The open bar is over

After a certain hour, as those who love nightlife know, there is no longer an open bar and the bar begins to charge and require its customers to behave.

Oliver Thansan
Oliver Thansan
14 March 2024 Thursday 10:32
12 Reads
The open bar is over

After a certain hour, as those who love nightlife know, there is no longer an open bar and the bar begins to charge and require its customers to behave.

Luis de Guindos, vice president of the ECB, recalled this Thursday that the institute will soon stop buying the public debt of the eurozone countries as if there were no tomorrow. A policy change already announced, but which now takes on special relevance. In particular for the situation that Spain is experiencing.

Because the vice president of the European Central Bank once again announced to a large audience that starting in September, states will have to present their fiscal adjustment plans for the next four years.

But in the Spanish case, there are several problems. The first is that its notable economic results in the last period, especially post-pandemic, as the former Minister of Economy recalled, are also based on strong growth in public consumption. That is, a demand sustained by the State.

But he will not be able to feed himself as he has until now. Because the deficit will have to return to the path of 3% of GDP and the public debt, greater than 110% of GDP, will have to embark on a downward path. For this adjustment to take place, in the words of De Guindos, “financial stability that allows countries to make decisions” is needed.

And here the news enters the scene, furious. How are important decisions going to be implemented when the Government cannot even approve the budgets this year in the face of the political chaos caused by the elections in Catalonia? “This fact is bad for the stability of the country as a whole,” the president of the Cercle d'Economia, Jaume Guardiola, quickly admitted.

It is true that, for the moment, the market is not discounting uncertainty in Spain. The risk premium is at low levels. However, Guindos indicated that this cannot be the case forever nor is there any guarantee that it will not increase again if conditions change.

And the conditions can change, in a context in which, in addition to an Executive that runs the risk of not having the political strength to tighten the spending belt - we are not going to use the word austerity, but it is somewhat similar -, The country also needs a Government that has the drive to carry out an ambitious investment plan that not only Spain needs, but all of Europe: climate change, defense and digitalization. And to this we must add that the propelling effect of European funds is destined to run out.

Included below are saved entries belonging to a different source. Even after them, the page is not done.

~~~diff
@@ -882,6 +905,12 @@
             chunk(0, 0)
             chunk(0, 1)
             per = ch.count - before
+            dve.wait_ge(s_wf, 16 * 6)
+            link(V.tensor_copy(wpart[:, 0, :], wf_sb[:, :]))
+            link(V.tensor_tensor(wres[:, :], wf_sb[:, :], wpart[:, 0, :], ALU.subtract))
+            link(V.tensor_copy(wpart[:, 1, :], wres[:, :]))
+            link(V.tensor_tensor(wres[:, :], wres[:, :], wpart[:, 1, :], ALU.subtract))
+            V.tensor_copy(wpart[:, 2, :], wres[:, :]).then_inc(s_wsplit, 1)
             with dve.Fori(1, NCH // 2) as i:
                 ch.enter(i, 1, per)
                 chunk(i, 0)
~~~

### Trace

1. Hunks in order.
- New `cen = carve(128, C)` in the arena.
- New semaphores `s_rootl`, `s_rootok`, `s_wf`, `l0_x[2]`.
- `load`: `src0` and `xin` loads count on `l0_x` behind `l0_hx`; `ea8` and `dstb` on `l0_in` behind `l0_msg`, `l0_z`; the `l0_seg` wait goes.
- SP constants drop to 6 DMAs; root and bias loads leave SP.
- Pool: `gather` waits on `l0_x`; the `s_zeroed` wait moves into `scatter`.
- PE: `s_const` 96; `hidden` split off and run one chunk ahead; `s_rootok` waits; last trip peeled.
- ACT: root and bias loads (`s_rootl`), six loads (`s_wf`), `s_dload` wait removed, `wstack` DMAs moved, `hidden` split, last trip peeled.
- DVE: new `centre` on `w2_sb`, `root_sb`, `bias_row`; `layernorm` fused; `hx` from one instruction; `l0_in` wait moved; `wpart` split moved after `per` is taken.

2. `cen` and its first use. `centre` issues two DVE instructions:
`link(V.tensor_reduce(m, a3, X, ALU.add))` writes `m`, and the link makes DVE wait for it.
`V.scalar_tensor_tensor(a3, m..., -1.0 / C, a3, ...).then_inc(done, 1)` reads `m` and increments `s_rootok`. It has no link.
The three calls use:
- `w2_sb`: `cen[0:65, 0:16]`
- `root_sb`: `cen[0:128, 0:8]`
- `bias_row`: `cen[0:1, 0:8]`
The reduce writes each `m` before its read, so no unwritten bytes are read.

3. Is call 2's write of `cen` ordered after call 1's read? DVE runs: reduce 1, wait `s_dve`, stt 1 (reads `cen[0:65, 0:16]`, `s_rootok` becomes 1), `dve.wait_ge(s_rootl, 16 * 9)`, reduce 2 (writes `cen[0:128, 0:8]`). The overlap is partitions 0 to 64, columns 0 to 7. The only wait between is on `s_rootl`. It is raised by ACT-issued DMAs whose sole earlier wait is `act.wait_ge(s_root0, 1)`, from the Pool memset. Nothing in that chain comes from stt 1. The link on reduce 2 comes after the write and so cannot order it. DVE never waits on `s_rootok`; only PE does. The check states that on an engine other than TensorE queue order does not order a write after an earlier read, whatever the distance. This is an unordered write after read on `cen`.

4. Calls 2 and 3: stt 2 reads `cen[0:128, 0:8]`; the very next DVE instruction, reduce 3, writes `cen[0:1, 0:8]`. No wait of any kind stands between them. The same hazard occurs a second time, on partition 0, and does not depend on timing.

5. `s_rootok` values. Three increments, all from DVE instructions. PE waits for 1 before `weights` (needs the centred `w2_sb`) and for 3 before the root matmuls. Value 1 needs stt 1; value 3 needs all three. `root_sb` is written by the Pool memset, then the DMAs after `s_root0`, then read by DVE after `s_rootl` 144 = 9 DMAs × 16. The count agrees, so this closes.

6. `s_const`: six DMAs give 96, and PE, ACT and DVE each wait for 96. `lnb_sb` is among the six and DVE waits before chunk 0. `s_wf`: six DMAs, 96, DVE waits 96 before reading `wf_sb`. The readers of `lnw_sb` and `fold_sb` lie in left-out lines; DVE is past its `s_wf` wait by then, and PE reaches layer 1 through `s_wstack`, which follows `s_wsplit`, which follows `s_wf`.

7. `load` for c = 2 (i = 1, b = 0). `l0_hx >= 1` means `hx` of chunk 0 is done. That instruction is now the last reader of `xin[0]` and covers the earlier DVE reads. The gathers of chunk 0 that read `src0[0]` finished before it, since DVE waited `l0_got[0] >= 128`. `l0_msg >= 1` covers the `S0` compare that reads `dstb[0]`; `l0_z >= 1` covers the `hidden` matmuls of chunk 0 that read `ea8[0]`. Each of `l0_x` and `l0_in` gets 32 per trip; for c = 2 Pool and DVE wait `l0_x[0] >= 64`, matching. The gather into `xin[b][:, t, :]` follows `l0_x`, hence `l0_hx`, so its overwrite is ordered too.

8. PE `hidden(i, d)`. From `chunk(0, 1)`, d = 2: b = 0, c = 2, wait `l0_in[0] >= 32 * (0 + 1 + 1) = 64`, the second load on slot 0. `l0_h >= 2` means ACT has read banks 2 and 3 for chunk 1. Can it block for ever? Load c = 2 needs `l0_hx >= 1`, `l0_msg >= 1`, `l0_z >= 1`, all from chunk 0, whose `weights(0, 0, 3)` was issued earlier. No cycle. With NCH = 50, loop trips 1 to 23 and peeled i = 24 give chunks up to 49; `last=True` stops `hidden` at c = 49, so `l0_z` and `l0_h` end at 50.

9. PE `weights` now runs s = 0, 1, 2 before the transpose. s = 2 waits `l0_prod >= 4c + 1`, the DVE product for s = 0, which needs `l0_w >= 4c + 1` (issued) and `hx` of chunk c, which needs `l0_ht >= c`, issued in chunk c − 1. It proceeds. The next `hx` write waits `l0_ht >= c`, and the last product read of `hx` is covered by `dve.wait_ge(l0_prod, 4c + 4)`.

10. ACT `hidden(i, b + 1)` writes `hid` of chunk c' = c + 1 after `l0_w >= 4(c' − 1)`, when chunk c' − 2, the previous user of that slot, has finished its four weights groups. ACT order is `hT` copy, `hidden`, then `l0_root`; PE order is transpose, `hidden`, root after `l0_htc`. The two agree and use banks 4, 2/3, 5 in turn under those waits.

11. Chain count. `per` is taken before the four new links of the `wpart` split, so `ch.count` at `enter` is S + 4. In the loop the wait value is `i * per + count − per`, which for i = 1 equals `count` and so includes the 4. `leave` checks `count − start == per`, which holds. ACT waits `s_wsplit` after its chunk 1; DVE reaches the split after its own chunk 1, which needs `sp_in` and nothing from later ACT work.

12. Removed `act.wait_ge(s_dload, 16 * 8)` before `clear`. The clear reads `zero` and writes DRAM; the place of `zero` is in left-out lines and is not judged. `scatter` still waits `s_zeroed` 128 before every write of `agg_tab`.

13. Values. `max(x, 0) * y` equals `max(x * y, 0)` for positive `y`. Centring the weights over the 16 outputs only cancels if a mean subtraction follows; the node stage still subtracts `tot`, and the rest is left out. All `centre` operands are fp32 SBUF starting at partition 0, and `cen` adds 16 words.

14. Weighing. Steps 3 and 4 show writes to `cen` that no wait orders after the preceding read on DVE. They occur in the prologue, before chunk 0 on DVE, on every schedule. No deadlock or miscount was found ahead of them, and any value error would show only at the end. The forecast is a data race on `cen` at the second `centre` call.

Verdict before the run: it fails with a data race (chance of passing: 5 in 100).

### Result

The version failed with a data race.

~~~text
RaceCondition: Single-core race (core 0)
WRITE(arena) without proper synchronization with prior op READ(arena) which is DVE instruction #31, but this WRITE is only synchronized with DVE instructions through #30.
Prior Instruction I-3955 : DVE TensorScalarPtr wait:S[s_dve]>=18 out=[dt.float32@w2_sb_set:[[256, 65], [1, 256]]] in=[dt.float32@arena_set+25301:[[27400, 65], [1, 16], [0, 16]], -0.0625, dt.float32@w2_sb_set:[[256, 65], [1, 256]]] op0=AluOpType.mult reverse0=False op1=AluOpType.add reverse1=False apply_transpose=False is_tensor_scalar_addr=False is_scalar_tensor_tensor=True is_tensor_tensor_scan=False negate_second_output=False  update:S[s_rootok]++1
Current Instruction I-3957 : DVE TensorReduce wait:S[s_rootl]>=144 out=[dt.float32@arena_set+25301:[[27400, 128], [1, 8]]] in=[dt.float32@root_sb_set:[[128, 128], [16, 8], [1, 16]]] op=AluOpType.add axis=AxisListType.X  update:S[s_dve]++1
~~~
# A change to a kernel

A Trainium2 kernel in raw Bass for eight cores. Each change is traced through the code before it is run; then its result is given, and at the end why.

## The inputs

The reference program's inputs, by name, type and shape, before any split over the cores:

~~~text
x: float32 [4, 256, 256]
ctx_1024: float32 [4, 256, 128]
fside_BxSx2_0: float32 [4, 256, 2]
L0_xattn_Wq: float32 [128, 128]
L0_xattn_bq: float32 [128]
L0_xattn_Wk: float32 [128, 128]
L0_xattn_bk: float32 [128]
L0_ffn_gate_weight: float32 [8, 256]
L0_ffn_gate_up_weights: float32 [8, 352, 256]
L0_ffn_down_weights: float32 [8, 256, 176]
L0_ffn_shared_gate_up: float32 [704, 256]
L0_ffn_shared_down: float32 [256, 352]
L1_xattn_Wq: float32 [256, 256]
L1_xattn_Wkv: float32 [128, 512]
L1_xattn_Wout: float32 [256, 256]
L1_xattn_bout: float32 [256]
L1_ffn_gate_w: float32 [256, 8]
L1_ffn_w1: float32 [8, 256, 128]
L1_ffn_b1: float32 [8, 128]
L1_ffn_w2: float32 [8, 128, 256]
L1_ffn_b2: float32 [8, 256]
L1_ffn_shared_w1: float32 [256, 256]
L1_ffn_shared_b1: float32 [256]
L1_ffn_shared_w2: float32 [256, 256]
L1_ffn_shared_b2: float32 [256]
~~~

More global risks? One that draws special attention is the stock market valuations, which Guindos acknowledged are “high.” European stock markets are at historic highs. When the so-called “irrational exuberance” broke out at the beginning of the century, Alan Greenspan in the US raised rates.

But yesterday, in front of an auditorium with businessmen such as the president of Foment, Josep Sánchez Llibre or the CEO of Criteria Caixa, Ángel Simón, they only talked about when the ECB is going to lower. In June or before. It is true that the ECB's mandate is to fight inflation and neither growth nor the markets.

However, as former Fed Chairman Ben Bernanke once said, “I care about Wall Street for one reason and one reason only: because what happens to Wall Street matters to Main Street.” And on the street, when the bar closes, you only think about how much fun you had while the party was going on.